Information Fusion | 2006

GPS/IMU data fusion using multisensor Kalman filtering: introduction of contextual aspects

Francois Caron; Emmanuel Duflos; Denis Pomorski; Philippe Vanheeghe

The aim of this article is to develop a GPS/IMU multisensor fusion algorithm, taking context into consideration. Contextual variables are introduced to define fuzzy validity domains of each sensor. The algorithm increases the reliability of the position information. A simulation of this algorithm is then made by fusing GPS and IMU data coming from real tests on a land vehicle. Bad data delivered by GPS sensor are detected and rejected using contextual information thus increasing reliability. Moreover, because of a lack of credibility of GPS signal in some cases and because of the drift of the INS, GPS/INS association is not satisfactory at the moment. In order to avoid this problem, the authors propose to feed the fusion process based on a multisensor Kalman filter directly with the acceleration provided by the IMU. Moreover, the filter developed here gives the possibility to easily add other sensors in order to achieve performances required.
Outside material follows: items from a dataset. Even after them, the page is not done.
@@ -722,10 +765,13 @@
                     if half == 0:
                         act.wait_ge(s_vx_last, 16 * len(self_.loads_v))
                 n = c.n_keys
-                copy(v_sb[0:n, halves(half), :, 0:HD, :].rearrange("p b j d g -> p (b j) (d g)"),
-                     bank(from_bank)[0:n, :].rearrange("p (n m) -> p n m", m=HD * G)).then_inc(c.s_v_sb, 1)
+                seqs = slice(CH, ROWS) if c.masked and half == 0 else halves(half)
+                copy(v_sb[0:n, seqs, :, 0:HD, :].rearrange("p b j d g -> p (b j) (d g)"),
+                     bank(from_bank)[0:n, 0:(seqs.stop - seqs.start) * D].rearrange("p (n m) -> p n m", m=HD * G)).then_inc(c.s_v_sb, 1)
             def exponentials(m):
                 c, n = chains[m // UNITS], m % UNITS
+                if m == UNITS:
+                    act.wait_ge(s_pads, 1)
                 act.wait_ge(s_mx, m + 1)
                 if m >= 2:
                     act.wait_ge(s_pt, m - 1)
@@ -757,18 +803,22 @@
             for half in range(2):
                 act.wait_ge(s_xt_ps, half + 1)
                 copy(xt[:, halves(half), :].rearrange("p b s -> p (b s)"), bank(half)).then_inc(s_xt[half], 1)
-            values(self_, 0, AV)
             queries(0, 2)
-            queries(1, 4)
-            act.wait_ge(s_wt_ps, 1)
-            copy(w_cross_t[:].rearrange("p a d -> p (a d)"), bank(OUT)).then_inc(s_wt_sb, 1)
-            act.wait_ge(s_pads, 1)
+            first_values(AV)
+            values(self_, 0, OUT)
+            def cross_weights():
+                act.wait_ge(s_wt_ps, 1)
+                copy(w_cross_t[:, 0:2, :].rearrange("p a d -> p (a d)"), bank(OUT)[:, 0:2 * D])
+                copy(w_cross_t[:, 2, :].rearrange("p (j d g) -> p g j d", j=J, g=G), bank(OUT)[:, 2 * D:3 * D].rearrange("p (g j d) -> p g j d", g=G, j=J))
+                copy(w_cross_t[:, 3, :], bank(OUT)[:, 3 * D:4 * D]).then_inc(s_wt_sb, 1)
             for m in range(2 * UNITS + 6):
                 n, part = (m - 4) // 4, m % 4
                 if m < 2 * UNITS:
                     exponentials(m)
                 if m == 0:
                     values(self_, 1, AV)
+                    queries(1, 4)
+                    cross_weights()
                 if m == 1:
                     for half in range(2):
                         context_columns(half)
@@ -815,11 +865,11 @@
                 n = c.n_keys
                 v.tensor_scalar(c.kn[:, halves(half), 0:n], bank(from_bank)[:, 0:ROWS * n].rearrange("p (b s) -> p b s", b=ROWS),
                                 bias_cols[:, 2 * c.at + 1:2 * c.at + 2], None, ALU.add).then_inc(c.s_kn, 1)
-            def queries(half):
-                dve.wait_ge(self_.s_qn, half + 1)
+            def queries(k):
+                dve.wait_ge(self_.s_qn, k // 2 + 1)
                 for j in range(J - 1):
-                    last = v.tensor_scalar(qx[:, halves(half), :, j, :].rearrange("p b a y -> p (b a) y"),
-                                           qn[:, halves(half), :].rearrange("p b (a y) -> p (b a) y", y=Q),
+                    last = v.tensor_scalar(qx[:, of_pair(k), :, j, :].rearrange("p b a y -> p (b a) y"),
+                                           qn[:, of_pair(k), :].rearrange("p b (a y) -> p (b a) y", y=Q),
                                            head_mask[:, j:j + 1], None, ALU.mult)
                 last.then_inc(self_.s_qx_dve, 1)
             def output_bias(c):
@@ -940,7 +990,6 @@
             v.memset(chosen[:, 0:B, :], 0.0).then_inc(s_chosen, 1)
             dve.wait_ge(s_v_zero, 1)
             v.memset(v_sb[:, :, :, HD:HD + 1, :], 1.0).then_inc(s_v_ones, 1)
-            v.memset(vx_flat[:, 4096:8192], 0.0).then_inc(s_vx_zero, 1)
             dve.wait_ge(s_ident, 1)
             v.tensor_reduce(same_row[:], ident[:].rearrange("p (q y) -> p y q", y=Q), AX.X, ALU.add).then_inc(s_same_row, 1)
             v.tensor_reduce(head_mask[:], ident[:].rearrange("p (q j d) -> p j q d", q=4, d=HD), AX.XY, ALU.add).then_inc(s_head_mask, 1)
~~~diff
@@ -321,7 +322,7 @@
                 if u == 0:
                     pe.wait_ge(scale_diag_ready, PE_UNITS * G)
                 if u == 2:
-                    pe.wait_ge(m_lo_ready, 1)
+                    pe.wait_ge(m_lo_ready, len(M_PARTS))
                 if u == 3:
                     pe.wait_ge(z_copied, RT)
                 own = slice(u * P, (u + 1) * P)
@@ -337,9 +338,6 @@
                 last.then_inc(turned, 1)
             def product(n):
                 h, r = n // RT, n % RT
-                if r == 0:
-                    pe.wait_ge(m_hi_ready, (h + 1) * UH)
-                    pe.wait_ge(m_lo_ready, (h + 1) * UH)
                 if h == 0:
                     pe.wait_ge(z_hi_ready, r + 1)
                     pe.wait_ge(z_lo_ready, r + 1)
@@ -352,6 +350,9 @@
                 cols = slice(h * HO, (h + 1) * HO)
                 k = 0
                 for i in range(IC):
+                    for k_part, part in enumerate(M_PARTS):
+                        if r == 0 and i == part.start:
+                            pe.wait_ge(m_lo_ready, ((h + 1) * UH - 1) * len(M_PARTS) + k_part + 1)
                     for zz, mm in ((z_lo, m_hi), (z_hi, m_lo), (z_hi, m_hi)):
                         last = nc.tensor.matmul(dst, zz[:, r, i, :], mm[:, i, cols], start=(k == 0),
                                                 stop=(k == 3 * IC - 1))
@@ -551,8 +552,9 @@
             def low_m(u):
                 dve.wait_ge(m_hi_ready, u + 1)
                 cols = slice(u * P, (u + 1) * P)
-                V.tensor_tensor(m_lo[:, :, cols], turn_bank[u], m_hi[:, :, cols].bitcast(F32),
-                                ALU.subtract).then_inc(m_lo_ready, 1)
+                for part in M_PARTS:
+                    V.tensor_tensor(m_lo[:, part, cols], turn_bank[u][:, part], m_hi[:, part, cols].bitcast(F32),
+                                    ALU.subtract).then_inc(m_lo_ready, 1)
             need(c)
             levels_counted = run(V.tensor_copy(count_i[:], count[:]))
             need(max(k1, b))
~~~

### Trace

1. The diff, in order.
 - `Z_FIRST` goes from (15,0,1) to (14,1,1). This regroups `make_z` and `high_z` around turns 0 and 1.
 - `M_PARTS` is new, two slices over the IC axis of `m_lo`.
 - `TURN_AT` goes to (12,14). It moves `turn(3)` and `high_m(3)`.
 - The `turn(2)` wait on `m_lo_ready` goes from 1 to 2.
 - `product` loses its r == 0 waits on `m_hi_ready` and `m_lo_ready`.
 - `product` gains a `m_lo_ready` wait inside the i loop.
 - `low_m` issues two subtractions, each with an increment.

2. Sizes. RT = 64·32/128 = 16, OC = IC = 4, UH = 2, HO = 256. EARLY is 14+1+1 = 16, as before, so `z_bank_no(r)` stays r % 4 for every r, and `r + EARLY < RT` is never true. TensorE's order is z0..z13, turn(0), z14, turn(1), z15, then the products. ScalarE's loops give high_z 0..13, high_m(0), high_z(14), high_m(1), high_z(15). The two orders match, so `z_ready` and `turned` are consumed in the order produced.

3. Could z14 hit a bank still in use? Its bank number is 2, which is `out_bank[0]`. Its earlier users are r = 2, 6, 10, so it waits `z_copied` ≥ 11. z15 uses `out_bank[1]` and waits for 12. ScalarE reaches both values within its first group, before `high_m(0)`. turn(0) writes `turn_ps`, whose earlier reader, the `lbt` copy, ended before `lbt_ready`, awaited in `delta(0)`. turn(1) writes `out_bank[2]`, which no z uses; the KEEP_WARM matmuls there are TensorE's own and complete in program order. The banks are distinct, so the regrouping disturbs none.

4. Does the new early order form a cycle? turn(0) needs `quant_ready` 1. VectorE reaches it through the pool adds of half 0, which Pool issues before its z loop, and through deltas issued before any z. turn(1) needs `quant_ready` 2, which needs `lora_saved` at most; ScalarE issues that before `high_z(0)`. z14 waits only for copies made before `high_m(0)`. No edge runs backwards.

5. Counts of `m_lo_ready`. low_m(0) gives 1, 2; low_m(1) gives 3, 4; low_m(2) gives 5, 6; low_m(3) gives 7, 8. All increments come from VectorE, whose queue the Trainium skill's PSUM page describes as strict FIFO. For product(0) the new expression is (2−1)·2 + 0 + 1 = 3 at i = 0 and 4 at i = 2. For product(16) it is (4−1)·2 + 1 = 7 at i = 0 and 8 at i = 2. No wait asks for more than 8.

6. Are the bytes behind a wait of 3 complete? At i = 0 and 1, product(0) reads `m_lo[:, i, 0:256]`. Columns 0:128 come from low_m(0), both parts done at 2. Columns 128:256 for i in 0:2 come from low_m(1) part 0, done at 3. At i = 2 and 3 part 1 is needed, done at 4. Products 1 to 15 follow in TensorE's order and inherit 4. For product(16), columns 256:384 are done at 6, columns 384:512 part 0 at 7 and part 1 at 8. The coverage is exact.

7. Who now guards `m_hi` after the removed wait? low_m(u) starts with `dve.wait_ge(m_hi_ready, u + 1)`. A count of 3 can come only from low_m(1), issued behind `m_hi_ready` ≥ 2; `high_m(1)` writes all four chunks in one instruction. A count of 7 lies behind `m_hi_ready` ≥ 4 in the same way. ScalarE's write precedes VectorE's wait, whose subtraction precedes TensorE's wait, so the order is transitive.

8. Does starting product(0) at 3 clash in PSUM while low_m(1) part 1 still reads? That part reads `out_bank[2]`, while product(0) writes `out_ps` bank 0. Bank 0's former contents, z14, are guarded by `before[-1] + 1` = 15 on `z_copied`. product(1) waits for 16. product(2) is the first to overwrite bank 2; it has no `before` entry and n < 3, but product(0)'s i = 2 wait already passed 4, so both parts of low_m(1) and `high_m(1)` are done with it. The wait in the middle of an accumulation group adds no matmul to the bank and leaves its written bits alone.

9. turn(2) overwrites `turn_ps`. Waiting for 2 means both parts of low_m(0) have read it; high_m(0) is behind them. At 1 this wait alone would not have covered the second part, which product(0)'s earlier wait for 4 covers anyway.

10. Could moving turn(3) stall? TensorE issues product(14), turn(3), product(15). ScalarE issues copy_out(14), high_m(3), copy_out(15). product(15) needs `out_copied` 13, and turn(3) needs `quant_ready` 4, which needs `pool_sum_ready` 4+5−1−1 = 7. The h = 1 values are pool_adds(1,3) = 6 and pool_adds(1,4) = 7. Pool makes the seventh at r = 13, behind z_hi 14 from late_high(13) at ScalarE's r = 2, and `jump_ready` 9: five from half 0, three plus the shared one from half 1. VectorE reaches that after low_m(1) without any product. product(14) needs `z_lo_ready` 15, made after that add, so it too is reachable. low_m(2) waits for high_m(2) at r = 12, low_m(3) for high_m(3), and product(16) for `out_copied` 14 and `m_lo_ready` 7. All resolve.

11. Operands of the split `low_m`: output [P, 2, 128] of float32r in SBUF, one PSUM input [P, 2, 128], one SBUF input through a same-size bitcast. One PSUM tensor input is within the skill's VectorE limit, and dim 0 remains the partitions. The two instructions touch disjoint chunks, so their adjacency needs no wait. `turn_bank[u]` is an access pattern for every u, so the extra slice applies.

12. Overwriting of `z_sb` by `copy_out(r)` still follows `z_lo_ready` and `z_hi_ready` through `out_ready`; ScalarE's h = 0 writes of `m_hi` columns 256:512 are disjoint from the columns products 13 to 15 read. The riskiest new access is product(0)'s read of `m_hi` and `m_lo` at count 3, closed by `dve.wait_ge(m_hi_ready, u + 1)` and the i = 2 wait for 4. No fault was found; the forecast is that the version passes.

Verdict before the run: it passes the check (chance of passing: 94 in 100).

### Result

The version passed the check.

IEEE Transactions on Signal Processing | 2007

Particle Filtering for Multisensor Data Fusion With Switching Observation Models: Application to Land Vehicle Positioning

Francois Caron; Manuel Davy; Emmanuel Duflos; Philippe Vanheeghe

This paper concerns the sequential estimation of a hidden state vector from noisy observations delivered by several sensors. Different from the standard framework, we assume here that the sensors may switch autonomously between different sensor states, that is, between different observation models. This includes sensor failure or sensor functioning conditions change. In our model, sensor states are represented by discrete latent variables, whose prior probabilities are Markovian. We propose a family of efficient particle filters, for both synchronous and asynchronous sensor observations as well as for important special cases. Moreover, we discuss connections with previous works. Lastly, we study thoroughly a wheel land vehicle positioning problem where the GPS information may be unreliable because of multipath/masking effects


IEEE Transactions on Signal Processing | 2008

Bayesian Inference for Linear Dynamic Models With Dirichlet Process Mixtures

Francois Caron; Manuel Davy; Arnaud Doucet; Emmanuel Duflos; Philippe Vanheeghe

Using Kalman techniques, it is possible to perform optimal estimation in linear Gaussian state-space models. Here, we address the case where the noise probability density functions are of unknown functional form. A flexible Bayesian nonparametric noise model based on Dirichlet process mixtures is introduced. Efficient Markov chain Monte Carlo and sequential Monte Carlo methods are then developed to perform optimal batch and sequential estimation in such contexts. The algorithms are applied to blind deconvolution and change point detection. Experimental results on synthetic and real data demonstrate the efficiency of this approach in various contexts.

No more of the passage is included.